The neckline of the simple gown was no barrier to long fingers sliding under the lace trim to catch and tease her nipples. He rolled them between finger and thumb until she squirmed against him, panting with shocked pleasure. It was as though the wicked play of his fingers pulled on hot wires that led straight to the pulse that beat with urgent insistence between her legs. Averil moaned against his mouth and he stroked his tongue into hers as though to soothe, yet the caress was like pouring oil on to the flames of desire.

‘Please,’ she gasped against his lips. ‘Please …’

She did not know what she was asking for, what to expect. The night air on her legs as Luc’s hand lifted the full silken skirts made her stiffen, but his mouth and his other hand on her breast held her in thrall. Her hands were clasping his head, her fingers laced into the dark hair, his skull hard and shapely under her palms.

‘Relax,’ he said and she almost laughed because she was quivering with tension like an over-tightened violin string and surely she must snap. Luc had her sprawled in utter abandon across his thighs. The hand on her breast held her to him, the other smoothed back the rustling silken skirts until her legs and the paleness of her belly were exposed. In the semi-darkness the dark triangle at the top of her thighs showed stark against the white skin.
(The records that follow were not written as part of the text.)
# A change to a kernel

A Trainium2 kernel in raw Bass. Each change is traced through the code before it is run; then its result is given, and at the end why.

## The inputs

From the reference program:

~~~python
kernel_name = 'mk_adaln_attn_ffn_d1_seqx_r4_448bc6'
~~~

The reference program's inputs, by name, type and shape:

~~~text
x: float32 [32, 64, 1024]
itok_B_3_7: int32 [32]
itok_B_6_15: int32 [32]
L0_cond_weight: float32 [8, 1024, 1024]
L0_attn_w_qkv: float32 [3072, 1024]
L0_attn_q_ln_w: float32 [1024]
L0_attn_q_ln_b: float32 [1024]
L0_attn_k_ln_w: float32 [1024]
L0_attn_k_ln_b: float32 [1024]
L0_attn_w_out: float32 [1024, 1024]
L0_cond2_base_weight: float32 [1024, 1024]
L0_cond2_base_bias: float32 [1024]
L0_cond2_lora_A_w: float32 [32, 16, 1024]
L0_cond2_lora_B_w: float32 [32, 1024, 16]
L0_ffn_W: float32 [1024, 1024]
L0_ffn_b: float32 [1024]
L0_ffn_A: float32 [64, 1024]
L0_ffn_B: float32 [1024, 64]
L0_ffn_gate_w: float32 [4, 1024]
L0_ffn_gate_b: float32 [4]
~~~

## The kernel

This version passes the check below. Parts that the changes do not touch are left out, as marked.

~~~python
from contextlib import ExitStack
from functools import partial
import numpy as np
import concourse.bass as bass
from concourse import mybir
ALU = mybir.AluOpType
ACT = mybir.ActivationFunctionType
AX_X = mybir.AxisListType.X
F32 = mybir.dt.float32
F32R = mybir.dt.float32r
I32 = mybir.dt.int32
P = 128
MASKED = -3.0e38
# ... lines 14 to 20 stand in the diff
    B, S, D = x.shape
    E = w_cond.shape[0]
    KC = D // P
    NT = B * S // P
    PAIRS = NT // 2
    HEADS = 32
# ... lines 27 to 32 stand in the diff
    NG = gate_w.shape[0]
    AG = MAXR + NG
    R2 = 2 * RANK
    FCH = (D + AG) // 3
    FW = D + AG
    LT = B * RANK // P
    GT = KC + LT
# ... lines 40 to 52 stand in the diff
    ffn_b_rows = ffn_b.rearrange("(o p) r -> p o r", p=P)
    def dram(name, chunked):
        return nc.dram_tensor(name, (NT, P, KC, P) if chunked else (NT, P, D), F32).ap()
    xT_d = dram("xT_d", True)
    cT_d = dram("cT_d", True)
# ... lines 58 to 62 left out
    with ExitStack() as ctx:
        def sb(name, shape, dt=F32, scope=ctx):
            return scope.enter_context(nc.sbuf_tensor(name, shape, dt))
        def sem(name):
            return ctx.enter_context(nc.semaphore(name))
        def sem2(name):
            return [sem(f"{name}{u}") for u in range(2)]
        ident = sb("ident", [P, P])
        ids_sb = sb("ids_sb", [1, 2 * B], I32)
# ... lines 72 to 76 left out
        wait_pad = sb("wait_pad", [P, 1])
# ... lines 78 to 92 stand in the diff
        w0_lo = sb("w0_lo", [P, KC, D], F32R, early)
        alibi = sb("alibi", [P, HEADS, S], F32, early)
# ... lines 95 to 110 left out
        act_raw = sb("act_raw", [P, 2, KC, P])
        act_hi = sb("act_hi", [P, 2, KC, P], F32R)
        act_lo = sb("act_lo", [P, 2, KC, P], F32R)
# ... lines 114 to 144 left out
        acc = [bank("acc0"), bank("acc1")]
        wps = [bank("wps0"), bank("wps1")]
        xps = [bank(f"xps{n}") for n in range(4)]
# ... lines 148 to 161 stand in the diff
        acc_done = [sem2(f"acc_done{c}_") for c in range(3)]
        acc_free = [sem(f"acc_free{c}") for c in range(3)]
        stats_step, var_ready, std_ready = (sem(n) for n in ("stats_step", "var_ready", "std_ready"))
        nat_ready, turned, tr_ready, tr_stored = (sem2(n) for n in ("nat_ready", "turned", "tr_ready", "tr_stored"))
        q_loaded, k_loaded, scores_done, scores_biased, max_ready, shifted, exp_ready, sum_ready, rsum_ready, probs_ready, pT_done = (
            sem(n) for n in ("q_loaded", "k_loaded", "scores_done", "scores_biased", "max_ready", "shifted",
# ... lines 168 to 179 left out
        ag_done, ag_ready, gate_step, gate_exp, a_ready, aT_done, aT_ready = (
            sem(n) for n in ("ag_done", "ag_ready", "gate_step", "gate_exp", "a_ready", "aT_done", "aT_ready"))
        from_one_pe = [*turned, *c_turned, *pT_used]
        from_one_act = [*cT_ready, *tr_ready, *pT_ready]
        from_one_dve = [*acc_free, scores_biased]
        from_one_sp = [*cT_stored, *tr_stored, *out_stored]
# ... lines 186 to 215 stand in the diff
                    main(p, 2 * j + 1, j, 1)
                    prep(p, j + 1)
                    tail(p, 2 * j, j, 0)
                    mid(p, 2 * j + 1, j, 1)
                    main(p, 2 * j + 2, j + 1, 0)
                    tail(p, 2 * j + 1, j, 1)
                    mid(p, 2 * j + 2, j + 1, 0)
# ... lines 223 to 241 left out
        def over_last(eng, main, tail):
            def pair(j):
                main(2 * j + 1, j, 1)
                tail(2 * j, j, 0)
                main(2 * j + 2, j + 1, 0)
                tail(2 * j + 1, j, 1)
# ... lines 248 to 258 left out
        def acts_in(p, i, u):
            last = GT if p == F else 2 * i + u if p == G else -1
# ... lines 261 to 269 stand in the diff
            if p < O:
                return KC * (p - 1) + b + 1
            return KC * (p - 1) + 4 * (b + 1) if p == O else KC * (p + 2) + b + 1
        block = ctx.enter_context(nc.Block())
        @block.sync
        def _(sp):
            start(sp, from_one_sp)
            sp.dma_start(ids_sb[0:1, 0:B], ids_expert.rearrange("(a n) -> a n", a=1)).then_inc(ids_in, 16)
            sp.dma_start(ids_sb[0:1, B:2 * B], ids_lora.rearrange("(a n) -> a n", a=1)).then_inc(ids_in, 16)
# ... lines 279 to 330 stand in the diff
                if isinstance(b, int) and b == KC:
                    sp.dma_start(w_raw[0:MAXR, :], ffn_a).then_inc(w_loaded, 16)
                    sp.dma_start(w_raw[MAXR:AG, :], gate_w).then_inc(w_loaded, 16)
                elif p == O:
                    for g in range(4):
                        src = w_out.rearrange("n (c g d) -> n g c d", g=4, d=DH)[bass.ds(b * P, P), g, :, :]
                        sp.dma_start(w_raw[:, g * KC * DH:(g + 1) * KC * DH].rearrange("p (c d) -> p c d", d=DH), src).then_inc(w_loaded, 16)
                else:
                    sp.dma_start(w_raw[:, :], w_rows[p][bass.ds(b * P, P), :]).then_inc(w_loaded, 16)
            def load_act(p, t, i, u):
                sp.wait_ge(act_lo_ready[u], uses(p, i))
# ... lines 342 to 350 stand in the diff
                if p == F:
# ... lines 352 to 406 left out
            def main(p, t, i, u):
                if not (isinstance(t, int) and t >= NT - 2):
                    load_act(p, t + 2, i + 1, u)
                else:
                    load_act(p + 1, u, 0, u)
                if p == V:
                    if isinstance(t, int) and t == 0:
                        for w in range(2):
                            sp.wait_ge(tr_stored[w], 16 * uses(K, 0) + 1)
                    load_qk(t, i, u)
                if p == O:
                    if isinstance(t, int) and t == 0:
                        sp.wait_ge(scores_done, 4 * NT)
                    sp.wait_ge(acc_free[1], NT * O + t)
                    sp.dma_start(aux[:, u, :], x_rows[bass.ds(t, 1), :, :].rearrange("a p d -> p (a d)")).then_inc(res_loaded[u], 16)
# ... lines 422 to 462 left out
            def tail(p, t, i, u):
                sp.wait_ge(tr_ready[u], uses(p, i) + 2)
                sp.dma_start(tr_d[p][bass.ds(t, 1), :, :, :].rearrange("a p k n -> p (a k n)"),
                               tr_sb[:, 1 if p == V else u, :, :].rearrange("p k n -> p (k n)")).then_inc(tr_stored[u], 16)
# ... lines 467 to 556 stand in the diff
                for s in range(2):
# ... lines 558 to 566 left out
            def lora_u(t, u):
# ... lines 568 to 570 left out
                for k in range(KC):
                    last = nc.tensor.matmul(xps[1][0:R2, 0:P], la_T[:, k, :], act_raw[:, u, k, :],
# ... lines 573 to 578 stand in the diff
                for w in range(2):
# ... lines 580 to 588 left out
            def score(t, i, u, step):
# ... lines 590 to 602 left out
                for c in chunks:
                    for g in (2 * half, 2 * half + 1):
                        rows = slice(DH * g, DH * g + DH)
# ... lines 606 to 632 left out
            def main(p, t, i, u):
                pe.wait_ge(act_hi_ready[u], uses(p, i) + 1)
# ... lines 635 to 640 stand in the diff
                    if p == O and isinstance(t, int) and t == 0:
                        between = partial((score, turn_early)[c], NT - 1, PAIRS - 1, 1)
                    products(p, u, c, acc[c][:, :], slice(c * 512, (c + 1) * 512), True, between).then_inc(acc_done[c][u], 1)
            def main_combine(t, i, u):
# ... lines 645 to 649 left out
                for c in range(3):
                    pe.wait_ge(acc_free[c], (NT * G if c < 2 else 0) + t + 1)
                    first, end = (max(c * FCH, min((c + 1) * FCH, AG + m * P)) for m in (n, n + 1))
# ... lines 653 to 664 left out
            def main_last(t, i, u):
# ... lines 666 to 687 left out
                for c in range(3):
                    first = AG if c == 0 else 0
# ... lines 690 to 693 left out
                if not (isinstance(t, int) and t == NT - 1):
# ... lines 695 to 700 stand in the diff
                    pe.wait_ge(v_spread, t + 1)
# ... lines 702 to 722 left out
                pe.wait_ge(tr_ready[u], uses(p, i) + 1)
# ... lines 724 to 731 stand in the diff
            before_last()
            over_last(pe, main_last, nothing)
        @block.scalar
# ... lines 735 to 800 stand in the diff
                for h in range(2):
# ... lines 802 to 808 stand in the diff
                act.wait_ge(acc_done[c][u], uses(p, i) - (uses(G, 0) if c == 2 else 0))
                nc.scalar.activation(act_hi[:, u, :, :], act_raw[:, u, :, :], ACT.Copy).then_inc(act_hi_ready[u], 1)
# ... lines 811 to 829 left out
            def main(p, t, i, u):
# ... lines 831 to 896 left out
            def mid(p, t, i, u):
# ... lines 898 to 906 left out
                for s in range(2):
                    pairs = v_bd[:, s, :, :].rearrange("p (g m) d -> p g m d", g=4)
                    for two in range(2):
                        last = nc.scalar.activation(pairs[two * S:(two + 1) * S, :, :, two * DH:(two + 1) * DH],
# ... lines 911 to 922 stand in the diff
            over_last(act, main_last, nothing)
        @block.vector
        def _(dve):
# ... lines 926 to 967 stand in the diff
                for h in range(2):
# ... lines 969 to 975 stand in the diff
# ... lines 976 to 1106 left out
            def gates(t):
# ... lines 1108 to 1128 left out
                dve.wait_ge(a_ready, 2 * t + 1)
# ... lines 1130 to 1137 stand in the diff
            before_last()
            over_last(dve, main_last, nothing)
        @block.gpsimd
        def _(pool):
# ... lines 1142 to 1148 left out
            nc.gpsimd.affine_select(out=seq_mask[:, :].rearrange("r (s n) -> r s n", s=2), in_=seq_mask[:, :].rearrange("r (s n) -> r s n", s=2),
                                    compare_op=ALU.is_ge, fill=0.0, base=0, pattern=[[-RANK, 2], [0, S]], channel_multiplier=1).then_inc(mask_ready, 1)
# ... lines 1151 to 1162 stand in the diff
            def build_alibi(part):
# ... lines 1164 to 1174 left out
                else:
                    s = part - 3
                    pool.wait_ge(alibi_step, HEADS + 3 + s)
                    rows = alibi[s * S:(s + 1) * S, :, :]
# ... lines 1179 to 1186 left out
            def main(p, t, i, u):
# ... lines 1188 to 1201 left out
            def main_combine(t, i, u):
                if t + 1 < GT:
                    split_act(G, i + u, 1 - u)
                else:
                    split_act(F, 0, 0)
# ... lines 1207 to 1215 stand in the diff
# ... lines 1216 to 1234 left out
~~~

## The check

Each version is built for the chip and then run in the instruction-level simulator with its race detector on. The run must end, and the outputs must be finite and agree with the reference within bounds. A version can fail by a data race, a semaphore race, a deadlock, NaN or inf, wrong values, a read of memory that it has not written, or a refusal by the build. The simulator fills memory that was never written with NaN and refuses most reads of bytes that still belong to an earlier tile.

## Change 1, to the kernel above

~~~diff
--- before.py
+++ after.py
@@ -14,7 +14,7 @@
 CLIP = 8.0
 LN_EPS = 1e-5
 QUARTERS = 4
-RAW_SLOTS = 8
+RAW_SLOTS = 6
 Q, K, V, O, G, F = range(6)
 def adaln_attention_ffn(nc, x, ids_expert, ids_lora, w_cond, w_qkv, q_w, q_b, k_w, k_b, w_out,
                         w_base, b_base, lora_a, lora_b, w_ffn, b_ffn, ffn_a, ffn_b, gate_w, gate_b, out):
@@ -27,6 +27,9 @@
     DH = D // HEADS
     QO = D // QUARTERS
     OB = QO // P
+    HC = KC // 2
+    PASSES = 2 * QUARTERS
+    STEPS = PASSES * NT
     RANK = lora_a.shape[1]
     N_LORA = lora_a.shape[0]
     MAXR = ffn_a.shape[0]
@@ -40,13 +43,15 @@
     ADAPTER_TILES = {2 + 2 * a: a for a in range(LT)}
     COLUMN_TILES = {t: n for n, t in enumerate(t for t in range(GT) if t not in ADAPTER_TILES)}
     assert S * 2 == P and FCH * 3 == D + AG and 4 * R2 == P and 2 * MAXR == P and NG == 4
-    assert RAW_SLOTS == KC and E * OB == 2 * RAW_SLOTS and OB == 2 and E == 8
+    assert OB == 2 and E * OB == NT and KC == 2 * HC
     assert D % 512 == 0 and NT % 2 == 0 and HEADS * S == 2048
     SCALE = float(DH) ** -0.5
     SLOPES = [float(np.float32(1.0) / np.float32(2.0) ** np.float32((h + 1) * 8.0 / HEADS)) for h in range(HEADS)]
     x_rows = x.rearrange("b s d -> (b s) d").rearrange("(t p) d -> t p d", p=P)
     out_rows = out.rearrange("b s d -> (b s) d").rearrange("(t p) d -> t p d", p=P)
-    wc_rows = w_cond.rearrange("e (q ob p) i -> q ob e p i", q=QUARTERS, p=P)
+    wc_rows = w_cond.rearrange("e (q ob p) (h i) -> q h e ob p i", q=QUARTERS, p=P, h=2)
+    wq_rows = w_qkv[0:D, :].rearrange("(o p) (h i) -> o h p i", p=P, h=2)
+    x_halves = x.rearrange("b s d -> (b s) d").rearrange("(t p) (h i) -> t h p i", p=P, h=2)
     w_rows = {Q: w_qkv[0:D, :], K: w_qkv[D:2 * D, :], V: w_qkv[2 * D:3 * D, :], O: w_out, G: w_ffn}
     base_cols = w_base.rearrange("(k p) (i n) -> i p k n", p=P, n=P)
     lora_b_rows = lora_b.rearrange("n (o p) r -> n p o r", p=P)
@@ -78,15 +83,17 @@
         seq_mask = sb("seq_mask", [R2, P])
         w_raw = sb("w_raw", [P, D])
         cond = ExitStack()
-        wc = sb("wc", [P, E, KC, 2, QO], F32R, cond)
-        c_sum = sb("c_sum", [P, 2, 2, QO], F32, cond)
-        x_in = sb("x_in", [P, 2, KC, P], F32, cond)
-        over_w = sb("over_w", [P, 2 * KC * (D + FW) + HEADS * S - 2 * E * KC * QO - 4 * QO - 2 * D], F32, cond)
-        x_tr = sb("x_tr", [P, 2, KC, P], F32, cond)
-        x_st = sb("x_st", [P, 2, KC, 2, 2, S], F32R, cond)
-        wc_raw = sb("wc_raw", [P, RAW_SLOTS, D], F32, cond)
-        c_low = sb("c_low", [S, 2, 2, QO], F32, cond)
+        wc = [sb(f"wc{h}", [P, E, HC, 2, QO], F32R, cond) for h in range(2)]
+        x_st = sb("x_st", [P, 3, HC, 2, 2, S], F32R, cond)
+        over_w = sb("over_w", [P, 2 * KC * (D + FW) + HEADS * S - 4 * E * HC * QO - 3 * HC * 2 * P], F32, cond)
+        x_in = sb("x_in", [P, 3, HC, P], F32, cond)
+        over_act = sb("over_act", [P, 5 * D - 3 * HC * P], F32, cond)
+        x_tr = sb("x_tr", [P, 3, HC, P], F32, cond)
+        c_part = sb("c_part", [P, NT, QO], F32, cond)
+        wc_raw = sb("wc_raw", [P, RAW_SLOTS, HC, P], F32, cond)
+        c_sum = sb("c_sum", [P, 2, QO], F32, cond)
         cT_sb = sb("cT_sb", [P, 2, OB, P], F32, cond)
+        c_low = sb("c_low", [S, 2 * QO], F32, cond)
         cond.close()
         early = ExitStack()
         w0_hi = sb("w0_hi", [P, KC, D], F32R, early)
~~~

‘Luc,’ she whispered. It was shameful and shameless, but he was looking at her with utter concentration, his palm smoothing down over the quivering skin, and under her she felt the heat and thrust of his erection. He found her desirable, and that was infinitely exciting.

But he had promised he would not take her virginity, so what happened now? Surely he would not leave her in this state—aching and needing and so taut that she was trembling?

His big, calloused hand cupped her mound under its sheltering curls as his mouth caught her whimper of protest. One finger slid between the hot, wet folds and began to rub in time to the thrust of his tongue and Averil arched into his palm, pressing against it, instinctively trying to intensify the pleasure.

He had found that tiny knot of sensation where the strange, aching pulse quivered into life every time he touched her and he teased it until he found the rhythm that had her sobbing into his mouth. ‘More,’ she said, her tongue tangling the word into a groan. ‘Oh, more, Luc. More.’

Somehow he must have understood. He lifted his mouth from hers and she saw the glint of moonlight on his teeth as he smiled. ‘More like this?’ he asked and slid a finger deep into her.

She clenched around him, tight, desperate, as the tension swept through her, an irresistible wave, and she lost all hold on reality and screamed as his kiss swallowed the betraying sound.